Going through the entries below, copy out each line that contains "memset".

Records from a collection
◆ ◆ ◆ ◆ ◆ ◆ ◆

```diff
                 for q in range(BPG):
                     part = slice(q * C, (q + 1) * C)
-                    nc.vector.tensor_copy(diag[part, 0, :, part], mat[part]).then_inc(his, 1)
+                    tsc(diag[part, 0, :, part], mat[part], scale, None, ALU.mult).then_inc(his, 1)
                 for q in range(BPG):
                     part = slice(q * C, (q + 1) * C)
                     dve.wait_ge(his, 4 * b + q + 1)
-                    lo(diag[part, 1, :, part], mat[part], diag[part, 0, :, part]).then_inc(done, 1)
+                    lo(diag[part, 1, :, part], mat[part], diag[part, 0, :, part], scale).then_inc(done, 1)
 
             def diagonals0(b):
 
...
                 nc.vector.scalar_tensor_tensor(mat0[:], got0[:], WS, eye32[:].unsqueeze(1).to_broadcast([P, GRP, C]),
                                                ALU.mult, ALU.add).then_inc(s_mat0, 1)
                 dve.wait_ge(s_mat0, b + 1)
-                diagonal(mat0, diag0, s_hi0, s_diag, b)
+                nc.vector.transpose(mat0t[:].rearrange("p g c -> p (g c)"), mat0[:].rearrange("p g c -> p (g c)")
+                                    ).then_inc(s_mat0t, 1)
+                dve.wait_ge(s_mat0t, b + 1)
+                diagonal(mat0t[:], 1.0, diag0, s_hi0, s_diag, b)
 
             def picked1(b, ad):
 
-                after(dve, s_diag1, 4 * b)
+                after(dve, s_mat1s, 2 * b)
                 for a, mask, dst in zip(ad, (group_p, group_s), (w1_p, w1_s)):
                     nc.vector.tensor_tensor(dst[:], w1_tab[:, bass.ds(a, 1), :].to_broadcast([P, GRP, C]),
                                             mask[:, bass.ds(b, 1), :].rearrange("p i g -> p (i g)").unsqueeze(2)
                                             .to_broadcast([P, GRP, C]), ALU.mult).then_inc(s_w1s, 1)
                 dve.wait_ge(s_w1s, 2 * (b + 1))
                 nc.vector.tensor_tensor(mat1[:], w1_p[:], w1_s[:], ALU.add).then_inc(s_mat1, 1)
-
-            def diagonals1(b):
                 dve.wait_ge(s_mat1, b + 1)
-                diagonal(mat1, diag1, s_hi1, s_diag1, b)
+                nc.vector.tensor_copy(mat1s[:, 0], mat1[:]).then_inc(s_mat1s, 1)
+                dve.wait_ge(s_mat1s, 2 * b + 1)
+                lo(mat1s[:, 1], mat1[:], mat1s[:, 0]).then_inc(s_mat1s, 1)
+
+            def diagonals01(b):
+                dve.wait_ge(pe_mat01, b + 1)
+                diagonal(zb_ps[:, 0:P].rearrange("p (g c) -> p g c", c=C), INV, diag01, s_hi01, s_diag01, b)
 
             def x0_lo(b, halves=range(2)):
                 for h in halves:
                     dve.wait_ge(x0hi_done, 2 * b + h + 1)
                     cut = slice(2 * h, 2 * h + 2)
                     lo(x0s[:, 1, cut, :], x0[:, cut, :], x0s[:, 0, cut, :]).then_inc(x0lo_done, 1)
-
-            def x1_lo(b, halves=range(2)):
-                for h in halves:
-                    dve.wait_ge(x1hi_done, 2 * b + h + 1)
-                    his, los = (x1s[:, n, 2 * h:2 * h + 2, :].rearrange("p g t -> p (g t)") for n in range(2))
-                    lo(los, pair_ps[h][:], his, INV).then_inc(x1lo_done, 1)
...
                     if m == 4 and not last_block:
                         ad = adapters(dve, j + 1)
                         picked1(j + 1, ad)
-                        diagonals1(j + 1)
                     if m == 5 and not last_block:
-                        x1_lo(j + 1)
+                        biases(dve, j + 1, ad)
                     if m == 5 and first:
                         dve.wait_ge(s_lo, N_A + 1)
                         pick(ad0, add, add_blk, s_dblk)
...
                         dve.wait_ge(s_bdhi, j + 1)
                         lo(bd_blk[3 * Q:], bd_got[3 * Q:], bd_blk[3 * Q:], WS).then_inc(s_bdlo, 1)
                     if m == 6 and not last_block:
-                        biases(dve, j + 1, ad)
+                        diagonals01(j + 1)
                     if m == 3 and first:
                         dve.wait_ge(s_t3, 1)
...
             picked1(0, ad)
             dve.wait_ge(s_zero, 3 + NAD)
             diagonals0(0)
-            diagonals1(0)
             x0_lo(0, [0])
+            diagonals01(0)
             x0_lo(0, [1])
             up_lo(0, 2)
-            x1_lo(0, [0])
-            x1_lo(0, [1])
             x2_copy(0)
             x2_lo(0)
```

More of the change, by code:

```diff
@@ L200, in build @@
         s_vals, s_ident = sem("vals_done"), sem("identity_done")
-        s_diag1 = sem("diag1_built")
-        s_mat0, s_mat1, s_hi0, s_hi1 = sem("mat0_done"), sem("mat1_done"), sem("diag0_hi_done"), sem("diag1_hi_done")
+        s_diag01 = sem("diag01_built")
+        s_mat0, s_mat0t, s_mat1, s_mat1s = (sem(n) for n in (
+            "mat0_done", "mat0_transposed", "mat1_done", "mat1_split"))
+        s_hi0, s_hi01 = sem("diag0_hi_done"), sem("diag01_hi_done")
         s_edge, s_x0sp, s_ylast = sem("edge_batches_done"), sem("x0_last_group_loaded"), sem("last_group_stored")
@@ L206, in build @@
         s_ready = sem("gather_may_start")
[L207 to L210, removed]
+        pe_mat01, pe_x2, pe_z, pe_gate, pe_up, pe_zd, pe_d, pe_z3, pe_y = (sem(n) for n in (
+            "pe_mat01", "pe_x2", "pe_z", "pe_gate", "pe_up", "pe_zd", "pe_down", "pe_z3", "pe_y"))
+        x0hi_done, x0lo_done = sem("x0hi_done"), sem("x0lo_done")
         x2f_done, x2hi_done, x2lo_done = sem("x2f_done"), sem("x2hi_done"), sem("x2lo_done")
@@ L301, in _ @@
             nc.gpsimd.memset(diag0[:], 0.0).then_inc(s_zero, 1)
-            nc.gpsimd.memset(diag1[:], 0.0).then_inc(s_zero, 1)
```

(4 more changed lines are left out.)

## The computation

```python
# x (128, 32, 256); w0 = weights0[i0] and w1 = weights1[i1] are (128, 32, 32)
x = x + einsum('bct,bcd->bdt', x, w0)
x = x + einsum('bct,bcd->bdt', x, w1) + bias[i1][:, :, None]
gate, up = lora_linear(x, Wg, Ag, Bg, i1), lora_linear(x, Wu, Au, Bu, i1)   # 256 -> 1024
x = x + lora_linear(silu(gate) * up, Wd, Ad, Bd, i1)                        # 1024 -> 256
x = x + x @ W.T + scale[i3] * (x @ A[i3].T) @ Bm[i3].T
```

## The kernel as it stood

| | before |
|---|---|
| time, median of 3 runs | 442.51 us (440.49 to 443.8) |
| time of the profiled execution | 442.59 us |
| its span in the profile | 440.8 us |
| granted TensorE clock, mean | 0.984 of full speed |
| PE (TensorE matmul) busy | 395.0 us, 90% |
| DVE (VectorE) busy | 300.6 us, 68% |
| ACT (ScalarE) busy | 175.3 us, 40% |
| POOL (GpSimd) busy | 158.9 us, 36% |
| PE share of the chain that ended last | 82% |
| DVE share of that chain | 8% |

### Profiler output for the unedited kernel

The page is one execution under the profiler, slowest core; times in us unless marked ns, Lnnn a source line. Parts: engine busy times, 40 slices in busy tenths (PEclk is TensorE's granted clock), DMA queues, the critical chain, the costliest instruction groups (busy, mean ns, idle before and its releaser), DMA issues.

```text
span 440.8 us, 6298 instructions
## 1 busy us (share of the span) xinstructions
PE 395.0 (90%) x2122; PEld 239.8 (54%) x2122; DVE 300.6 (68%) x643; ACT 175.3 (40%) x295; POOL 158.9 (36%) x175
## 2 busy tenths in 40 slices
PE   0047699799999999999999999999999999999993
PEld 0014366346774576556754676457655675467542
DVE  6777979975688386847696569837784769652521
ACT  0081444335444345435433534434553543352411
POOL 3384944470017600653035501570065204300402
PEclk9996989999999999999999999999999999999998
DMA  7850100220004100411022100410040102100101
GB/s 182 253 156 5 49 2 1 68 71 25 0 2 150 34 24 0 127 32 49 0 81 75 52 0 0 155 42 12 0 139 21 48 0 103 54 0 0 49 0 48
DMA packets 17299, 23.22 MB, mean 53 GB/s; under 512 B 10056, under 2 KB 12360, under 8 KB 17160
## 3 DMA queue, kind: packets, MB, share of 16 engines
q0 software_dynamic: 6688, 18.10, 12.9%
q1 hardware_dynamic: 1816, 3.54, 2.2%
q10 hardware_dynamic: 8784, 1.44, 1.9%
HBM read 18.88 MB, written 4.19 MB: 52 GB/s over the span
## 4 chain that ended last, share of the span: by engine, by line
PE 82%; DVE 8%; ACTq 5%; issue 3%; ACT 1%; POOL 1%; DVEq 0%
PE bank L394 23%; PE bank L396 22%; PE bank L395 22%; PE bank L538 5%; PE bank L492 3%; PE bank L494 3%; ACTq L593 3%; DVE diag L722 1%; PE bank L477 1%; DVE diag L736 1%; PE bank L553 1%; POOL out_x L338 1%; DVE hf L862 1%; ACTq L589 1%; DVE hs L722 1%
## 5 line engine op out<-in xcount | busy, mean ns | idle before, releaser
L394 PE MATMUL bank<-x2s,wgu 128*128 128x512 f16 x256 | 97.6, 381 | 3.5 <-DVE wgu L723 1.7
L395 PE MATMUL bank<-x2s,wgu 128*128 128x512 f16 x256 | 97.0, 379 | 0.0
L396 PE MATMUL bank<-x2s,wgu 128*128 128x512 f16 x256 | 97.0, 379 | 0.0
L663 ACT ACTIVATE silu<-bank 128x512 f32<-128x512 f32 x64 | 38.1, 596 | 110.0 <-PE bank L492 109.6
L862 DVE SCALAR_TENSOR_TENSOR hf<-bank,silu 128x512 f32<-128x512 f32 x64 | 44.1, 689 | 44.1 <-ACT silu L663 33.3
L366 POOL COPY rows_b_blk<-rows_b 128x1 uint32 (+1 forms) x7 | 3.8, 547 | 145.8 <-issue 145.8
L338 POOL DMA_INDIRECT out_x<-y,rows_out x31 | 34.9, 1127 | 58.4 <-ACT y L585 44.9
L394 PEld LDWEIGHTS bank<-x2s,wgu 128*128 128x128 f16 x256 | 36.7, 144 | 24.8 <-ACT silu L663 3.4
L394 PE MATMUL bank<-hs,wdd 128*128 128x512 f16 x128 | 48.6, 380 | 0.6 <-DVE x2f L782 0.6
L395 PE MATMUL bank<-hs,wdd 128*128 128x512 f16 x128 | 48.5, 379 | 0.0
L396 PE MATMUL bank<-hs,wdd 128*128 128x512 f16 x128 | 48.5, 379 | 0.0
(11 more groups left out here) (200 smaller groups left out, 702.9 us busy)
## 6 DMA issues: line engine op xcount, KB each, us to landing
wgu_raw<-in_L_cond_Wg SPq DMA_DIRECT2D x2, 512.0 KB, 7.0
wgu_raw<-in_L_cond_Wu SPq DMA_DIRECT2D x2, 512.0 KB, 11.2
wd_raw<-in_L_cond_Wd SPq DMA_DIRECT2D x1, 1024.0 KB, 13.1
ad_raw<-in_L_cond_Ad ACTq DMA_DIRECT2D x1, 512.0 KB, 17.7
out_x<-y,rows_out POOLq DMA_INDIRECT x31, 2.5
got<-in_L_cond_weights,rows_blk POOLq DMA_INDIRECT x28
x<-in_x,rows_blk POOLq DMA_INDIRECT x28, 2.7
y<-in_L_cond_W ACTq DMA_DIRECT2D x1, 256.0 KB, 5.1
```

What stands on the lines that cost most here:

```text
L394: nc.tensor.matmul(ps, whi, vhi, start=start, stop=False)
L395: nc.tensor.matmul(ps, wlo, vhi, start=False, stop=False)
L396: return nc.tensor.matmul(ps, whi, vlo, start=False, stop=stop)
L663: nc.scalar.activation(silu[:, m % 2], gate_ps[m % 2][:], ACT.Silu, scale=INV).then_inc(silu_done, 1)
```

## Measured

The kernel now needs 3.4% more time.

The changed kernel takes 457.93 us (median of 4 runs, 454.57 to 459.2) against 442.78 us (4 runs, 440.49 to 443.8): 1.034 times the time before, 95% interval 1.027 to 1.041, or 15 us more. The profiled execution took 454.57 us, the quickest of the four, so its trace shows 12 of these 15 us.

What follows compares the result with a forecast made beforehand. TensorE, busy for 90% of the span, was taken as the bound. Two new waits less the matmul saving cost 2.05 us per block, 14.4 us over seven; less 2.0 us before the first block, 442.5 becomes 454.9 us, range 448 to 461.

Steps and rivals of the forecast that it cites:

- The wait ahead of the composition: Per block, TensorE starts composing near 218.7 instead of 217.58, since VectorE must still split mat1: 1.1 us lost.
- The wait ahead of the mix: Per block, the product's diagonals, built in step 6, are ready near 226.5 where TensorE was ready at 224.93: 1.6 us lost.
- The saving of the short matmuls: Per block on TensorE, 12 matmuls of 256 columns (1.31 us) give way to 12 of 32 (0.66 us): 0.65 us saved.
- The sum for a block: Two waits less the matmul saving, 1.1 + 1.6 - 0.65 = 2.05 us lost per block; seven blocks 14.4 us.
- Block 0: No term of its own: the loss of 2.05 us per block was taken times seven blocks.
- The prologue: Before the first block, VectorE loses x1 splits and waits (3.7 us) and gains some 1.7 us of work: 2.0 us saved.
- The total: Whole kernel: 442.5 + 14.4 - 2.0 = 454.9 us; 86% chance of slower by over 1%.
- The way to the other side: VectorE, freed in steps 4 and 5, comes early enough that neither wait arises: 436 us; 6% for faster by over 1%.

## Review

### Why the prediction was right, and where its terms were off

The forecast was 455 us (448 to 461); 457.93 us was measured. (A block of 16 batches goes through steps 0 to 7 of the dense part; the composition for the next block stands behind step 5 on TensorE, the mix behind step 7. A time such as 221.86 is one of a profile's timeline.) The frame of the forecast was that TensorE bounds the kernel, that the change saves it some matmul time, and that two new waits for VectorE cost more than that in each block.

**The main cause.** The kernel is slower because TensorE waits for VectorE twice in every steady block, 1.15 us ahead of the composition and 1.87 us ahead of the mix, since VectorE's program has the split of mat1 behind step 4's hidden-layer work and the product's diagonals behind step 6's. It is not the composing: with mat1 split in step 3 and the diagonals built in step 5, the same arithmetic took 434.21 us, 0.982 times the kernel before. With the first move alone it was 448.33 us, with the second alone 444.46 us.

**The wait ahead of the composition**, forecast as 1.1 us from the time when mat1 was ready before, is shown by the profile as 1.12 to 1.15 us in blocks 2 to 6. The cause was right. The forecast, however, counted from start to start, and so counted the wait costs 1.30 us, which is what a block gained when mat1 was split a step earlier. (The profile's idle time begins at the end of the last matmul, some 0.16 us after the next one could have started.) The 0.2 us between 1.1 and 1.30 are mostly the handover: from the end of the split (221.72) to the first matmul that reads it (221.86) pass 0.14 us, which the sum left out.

◆ ◆ ◆ ◆ ◆ ◆ ◆

## Solution for this exercise
             nc.gpsimd.memset(diag0[:], 0.0).then_inc(s_zero, 1)
-            nc.gpsimd.memset(diag1[:], 0.0).then_inc(s_zero, 1)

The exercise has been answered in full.